Le molle del governo del popolo in regime rivoluzionario sono la virtù e il terrore. Il terrore senza virtù è assassinio, la virtù senza terrore è impotente.

(Massimiliano Robespierre)

 

Sono almeno 250 anni che si sente echeggiare nelle nostre lande il grido “Facciamo come in Francia!”.

“O Franza o Spagna, purché se magna” si sentiva invece dire qualche secolo prima, ma quella è un’altra storia.

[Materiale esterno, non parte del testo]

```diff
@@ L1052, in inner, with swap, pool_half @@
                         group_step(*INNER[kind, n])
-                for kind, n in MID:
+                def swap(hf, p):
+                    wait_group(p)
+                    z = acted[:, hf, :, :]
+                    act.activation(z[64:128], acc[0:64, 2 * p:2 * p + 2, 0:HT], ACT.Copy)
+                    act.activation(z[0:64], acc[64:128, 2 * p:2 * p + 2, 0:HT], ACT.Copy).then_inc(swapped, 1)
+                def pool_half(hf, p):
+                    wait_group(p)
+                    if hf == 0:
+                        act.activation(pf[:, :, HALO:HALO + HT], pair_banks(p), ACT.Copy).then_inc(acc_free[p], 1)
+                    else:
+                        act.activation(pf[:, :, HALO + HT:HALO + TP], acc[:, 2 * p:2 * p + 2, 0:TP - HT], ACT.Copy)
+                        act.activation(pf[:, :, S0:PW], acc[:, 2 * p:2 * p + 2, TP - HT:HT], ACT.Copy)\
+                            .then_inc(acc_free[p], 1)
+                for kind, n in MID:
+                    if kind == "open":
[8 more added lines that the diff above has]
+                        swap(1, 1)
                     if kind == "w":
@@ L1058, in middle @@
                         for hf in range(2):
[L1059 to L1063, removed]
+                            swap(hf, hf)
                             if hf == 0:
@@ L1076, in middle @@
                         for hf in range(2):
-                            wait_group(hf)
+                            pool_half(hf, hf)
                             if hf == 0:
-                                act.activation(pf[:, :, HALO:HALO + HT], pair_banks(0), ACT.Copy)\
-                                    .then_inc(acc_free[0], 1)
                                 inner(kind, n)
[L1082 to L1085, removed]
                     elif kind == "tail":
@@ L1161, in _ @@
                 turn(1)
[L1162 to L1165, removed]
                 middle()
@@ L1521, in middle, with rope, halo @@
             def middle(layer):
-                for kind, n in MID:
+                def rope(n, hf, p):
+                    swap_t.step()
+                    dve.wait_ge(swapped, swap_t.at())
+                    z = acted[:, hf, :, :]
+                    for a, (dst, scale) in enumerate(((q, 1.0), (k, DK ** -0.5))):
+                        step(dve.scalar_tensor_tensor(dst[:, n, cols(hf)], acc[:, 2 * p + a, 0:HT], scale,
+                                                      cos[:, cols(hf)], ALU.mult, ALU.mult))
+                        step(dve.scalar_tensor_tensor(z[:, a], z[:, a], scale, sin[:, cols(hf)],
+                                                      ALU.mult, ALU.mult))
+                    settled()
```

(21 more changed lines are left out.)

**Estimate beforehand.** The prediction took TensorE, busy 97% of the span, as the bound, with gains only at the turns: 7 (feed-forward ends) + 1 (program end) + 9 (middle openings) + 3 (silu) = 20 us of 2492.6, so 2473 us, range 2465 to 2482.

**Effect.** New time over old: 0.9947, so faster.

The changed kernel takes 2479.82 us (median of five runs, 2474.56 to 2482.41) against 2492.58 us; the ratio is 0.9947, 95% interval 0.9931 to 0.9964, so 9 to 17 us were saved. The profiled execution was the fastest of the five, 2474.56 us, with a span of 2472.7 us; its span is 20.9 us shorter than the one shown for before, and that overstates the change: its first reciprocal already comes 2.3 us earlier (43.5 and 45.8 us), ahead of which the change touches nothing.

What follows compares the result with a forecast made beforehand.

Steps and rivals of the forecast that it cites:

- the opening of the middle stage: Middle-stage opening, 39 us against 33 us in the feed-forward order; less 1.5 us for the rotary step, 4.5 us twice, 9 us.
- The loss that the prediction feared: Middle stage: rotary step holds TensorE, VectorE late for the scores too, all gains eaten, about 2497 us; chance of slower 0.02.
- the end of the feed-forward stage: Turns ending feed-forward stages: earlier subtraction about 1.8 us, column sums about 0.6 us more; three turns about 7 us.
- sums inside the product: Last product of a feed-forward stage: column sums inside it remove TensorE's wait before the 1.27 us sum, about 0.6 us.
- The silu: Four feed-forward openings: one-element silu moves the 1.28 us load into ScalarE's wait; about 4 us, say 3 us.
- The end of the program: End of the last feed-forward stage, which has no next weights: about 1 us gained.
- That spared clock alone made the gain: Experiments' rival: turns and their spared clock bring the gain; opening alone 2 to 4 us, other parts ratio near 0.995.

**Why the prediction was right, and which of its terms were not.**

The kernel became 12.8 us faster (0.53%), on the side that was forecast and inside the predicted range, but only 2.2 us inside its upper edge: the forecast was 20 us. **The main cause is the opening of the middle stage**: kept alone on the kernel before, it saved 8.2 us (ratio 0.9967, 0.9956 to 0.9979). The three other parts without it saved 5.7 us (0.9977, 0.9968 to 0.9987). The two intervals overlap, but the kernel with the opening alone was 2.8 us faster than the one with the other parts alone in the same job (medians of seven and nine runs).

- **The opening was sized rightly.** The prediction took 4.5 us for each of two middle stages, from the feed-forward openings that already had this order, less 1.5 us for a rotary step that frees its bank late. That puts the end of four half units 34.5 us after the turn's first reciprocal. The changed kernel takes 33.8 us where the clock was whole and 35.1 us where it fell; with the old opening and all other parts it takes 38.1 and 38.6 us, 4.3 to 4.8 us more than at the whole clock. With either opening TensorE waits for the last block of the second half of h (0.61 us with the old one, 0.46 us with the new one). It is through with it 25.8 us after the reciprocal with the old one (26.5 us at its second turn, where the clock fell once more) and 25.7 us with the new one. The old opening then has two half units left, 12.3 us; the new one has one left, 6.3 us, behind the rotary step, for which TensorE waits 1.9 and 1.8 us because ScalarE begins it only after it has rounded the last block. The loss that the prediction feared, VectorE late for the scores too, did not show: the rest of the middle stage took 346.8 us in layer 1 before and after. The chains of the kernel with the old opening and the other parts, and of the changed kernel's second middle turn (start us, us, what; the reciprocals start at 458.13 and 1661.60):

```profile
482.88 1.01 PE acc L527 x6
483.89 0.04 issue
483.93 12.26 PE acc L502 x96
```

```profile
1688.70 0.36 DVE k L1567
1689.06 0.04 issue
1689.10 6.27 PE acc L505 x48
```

Ad ogni modo, questo accadeva nelle Francia di 229 anni fa:

…ognuno deve portare sempre con sé il cosiddetto documento del cittadino (certificat de civisme), foglio che attesta dei suoi sentimenti repubblicani e vien rilasciato soltanto con l’assenso del Comitato giacobino locale e dopo un attento esame sostenuto davanti al Consiglio generale della Comune. Oltre alla polizia e agli altri rappresentanti dell’autorità, ogni cittadino ha il diritto di richiedere detto documento a una persona apparentemente sospetta e di farla arrestare qualora questa non possa presentarlo. Agli ex aristocratici il documento non è consegnato, per principio; gli altri lo ottengono soltanto se dimostrano la loro partecipazione attiva alla causa repubblicana o producono una raccomandazione di persona influente.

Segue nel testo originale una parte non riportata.